Correspondance de Voltaire/1760/Lettre 4262

Correspondance de Voltaire/1760
Correspondance : année 1760GarnierŒuvres complètes de Voltaire, tome 40 (p. 542-543).

4262. — DE MADAME LA MARQUISE DU DEFFANT[1].
Paris, 20 septembre 1760.

Non, non, monsieur, je ne suis pas une grande enfant ; je suis une petite vieille qui ai tous les apanages de la vieillesse, excepté la mauvaise humeur. Je blâme M. de Voltaire quand il s’associe ou plutôt se fait chef d’un parti qui n’a rien de commun avec lui qu’un seul article : car pour la morale et les agréments, il n’y a nulle ressemblance ni conformité ; d’ailleurs, si cela vous divertit, vous avez raison, n’en parlons plus. Dites-moi, je vous prie, pourquoi vous ne répondez jamais à ce que je vous écris ? Je vous parle de votre tragédie, de votre comédie ; vous ne daignez pas m’en dire un mot. J’ai lieu de croire que mes lettres vous ennuient ; j’en serais fâchée, parce que les vôtres me font plaisir. J’attends avec impatience votre histoire du czar ; j’ai grand besoin de lecture qui m’amuse ; je lis six ou sept heures par jour ou par nuit, et j’ai tout épuisé.
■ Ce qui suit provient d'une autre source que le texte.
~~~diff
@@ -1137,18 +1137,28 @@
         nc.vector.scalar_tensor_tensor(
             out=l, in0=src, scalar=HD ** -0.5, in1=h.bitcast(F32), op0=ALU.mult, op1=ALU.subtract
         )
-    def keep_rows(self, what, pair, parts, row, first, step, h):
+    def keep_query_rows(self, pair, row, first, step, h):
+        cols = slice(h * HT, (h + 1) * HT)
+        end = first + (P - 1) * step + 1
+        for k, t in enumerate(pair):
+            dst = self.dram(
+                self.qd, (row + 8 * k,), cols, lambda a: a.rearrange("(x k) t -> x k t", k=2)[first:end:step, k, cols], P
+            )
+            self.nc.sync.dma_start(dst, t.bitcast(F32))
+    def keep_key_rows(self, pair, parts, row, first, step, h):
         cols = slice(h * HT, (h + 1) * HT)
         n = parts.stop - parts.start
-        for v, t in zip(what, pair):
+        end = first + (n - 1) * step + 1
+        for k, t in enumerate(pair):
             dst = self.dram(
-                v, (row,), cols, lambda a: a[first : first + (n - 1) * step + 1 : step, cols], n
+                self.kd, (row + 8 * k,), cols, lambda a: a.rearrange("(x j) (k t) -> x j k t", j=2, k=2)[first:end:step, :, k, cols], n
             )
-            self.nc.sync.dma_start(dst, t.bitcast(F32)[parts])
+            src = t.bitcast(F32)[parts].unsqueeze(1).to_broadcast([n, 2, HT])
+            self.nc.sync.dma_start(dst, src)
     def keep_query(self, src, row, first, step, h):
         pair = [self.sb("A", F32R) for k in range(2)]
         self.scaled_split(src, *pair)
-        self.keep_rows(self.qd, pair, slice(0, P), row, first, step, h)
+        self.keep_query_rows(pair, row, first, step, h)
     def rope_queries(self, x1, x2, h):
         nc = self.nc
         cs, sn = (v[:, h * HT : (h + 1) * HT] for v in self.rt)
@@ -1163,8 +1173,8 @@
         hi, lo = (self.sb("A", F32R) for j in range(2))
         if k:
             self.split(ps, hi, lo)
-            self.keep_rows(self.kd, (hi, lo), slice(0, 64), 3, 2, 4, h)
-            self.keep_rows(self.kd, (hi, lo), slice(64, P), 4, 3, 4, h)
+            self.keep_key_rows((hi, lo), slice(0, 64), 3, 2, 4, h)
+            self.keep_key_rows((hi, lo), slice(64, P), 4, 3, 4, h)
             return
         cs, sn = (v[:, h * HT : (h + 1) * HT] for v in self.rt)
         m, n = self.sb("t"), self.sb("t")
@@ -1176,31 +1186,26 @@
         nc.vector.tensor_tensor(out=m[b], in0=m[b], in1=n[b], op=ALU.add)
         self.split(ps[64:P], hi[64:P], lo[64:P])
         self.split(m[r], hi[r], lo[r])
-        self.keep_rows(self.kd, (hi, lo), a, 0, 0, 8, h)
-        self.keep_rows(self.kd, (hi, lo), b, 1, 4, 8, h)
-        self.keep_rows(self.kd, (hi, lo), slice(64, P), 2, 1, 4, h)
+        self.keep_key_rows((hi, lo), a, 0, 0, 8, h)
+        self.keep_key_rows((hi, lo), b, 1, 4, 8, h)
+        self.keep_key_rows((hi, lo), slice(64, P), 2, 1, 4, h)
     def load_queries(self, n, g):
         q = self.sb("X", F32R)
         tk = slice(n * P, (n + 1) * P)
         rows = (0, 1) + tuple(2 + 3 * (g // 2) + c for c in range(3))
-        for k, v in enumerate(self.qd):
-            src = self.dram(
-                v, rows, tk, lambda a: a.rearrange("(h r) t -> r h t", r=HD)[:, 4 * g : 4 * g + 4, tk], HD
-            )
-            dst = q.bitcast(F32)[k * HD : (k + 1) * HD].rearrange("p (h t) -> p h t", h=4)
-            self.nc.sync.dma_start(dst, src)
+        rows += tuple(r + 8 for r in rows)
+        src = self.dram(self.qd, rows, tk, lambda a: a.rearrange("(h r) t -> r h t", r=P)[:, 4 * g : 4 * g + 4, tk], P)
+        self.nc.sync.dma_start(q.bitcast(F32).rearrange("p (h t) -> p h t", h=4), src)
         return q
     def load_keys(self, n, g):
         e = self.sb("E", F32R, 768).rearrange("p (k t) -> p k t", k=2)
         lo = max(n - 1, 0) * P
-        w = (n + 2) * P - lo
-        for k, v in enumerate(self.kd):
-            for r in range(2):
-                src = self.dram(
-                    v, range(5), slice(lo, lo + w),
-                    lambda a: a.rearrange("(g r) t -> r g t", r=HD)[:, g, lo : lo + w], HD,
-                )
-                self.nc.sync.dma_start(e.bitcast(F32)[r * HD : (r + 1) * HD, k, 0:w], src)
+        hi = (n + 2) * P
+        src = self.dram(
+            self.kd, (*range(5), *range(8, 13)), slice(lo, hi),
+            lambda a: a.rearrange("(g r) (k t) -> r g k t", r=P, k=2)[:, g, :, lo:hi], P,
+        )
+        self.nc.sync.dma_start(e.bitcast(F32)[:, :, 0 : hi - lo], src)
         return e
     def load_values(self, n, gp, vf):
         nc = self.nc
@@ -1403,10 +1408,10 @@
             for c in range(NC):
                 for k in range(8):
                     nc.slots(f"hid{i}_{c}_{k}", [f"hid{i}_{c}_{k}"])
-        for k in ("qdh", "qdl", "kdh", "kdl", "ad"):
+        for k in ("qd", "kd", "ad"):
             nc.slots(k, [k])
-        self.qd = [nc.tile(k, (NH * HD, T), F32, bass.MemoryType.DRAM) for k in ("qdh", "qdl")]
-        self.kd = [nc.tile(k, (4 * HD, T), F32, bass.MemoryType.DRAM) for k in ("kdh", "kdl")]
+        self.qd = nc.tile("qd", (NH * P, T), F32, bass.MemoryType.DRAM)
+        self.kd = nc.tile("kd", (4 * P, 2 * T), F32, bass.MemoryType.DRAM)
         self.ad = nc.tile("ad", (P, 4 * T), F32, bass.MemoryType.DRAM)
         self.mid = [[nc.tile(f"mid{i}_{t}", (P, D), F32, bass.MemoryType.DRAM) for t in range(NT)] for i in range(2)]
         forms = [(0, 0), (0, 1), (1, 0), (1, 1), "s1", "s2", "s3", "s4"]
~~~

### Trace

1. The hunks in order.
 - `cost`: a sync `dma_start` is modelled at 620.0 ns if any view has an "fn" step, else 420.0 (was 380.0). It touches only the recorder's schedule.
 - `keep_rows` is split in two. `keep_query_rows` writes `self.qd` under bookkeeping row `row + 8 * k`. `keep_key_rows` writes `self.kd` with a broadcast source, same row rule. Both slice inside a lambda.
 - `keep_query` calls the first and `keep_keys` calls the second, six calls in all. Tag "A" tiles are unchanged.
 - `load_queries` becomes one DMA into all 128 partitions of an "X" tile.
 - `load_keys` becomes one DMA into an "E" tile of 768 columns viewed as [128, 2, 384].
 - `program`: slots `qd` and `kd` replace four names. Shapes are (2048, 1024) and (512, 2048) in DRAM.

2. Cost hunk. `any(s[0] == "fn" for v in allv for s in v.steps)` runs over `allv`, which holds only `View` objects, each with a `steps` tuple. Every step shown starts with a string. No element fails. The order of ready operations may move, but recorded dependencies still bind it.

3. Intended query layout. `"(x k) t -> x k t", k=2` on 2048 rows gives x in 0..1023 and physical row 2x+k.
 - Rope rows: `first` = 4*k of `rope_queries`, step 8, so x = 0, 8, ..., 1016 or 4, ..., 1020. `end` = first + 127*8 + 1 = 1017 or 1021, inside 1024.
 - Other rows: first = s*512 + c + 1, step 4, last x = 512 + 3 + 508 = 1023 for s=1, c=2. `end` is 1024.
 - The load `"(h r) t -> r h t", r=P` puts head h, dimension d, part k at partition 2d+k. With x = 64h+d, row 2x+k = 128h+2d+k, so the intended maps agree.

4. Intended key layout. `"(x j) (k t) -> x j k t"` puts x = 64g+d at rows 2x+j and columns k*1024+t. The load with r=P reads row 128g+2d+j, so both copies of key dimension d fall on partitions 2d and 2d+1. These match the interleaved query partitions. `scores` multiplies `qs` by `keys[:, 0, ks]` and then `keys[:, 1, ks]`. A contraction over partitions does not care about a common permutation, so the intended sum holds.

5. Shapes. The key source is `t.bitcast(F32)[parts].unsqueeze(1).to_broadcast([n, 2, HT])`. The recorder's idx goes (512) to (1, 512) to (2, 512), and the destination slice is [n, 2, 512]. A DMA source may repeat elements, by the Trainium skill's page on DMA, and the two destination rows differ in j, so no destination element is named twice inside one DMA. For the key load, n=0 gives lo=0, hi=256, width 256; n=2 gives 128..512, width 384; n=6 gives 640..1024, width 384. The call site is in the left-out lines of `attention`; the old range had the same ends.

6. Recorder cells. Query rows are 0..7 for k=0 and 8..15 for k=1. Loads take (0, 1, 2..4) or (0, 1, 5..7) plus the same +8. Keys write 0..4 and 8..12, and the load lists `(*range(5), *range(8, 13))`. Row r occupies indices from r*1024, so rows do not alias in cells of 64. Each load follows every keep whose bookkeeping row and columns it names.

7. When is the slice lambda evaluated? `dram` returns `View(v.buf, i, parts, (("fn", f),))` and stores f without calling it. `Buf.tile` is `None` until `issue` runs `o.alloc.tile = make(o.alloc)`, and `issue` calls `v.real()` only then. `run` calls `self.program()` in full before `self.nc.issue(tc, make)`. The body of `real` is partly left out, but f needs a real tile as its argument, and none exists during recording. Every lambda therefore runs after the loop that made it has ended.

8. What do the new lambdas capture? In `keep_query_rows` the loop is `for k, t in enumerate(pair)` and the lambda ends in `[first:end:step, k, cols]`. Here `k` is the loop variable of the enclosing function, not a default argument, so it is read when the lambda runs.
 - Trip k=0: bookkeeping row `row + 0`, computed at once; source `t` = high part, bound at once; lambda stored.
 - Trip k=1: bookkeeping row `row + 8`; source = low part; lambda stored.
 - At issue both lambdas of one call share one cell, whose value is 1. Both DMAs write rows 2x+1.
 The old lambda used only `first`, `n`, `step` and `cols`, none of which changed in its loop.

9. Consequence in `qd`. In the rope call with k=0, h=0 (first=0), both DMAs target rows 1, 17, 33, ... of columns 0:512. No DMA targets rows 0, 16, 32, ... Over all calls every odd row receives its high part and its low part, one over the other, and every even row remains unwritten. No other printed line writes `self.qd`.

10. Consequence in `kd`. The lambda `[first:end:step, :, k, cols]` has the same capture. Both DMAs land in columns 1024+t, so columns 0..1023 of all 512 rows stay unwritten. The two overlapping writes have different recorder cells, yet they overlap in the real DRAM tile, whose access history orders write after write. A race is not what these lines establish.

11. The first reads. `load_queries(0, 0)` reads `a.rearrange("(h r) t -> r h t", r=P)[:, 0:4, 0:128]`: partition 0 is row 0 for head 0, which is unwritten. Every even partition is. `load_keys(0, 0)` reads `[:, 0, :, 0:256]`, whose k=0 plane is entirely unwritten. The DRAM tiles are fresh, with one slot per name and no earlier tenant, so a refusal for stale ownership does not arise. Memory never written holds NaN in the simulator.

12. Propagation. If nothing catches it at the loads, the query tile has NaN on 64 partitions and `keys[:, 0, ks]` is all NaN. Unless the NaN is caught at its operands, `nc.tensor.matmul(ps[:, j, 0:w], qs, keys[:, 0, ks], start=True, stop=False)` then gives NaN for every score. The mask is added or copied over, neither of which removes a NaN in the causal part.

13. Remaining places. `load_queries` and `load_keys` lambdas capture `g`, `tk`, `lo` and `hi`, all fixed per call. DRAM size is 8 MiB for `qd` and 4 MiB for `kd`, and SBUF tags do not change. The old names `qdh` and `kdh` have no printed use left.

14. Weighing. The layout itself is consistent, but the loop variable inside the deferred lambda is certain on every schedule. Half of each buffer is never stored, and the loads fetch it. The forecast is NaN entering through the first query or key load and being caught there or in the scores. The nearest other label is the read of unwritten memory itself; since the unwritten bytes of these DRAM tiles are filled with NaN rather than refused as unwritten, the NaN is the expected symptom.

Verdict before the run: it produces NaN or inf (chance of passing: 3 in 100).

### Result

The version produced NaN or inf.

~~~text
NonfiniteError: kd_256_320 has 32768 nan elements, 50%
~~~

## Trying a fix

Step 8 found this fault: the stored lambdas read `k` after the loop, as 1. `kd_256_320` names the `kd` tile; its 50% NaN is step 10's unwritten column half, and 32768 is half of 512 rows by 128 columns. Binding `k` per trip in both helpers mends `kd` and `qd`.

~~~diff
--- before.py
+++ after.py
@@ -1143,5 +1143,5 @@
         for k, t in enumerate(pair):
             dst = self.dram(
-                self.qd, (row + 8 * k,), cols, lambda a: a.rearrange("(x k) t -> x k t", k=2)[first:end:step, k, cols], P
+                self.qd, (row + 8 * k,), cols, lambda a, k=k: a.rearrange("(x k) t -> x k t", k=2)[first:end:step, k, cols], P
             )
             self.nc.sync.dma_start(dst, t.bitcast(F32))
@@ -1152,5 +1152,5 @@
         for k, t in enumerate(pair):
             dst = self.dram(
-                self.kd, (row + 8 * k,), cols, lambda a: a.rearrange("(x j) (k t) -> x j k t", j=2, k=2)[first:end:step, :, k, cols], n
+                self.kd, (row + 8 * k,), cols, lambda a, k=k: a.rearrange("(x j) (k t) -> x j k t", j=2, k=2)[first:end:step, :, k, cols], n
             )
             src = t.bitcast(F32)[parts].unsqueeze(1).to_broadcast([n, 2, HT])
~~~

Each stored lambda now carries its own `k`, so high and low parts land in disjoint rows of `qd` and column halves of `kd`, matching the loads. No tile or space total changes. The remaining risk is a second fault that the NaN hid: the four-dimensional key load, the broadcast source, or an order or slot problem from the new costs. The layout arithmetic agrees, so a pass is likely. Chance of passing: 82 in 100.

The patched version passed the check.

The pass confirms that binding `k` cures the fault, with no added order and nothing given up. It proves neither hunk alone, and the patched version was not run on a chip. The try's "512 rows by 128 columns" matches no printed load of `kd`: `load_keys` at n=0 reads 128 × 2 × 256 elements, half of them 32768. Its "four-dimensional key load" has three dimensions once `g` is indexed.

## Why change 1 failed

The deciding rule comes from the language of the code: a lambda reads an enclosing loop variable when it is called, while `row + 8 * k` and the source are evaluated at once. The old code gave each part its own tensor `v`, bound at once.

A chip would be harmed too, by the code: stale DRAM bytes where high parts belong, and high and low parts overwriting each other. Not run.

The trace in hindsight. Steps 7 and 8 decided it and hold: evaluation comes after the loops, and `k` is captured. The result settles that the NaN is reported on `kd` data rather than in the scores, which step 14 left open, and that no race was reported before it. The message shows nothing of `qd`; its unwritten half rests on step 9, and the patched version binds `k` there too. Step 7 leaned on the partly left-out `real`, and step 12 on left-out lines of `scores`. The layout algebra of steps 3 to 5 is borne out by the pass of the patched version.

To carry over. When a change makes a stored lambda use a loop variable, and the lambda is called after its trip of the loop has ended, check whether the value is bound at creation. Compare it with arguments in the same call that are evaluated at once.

J’ai été très-contente de l’histoire des Stuarts[2] ; elle est un peu fatigante, mais il y a des morceaux sublimes.

Si vous aviez de l’amitié pour moi, comme vous voulez m’en flatter, vous pourriez m’envoyer beaucoup de choses, j’en suis sûre ; mais vous me traitez comme une caillette.

Il arriva hier un courrier qui nous apporta la nouvelle d’un petit avantage que M. de Stainville a remporté sur le prince héréditaire ; c’est être débredouillé.

Votre lettre au roi de Pologne est imprimée, je ne crois pas que ce soit par l’ordre du frère Menoux. Adieu, monsieur, je vous aime beaucoup, et je crois que vous ne m’aimez guère.

Le président veut que je vous dise qu’il vous désapprouve infiniment de donner le premier tome de votre histoire du czar avant le second ; je crois effectivement qu’il n’a pas tort, mais si le second nous faisait trop attendre le premier, ne suivez pas son conseil, je suis pressée de vivre.

  1. Correspondance complète de la marquise du Deffant, publiée par M. de Lescure. Paris, Pion, 1865.
  2. L’Histoire de la maison de Stuart, par Hume, traduite en 1760 par l’abbé Prévost.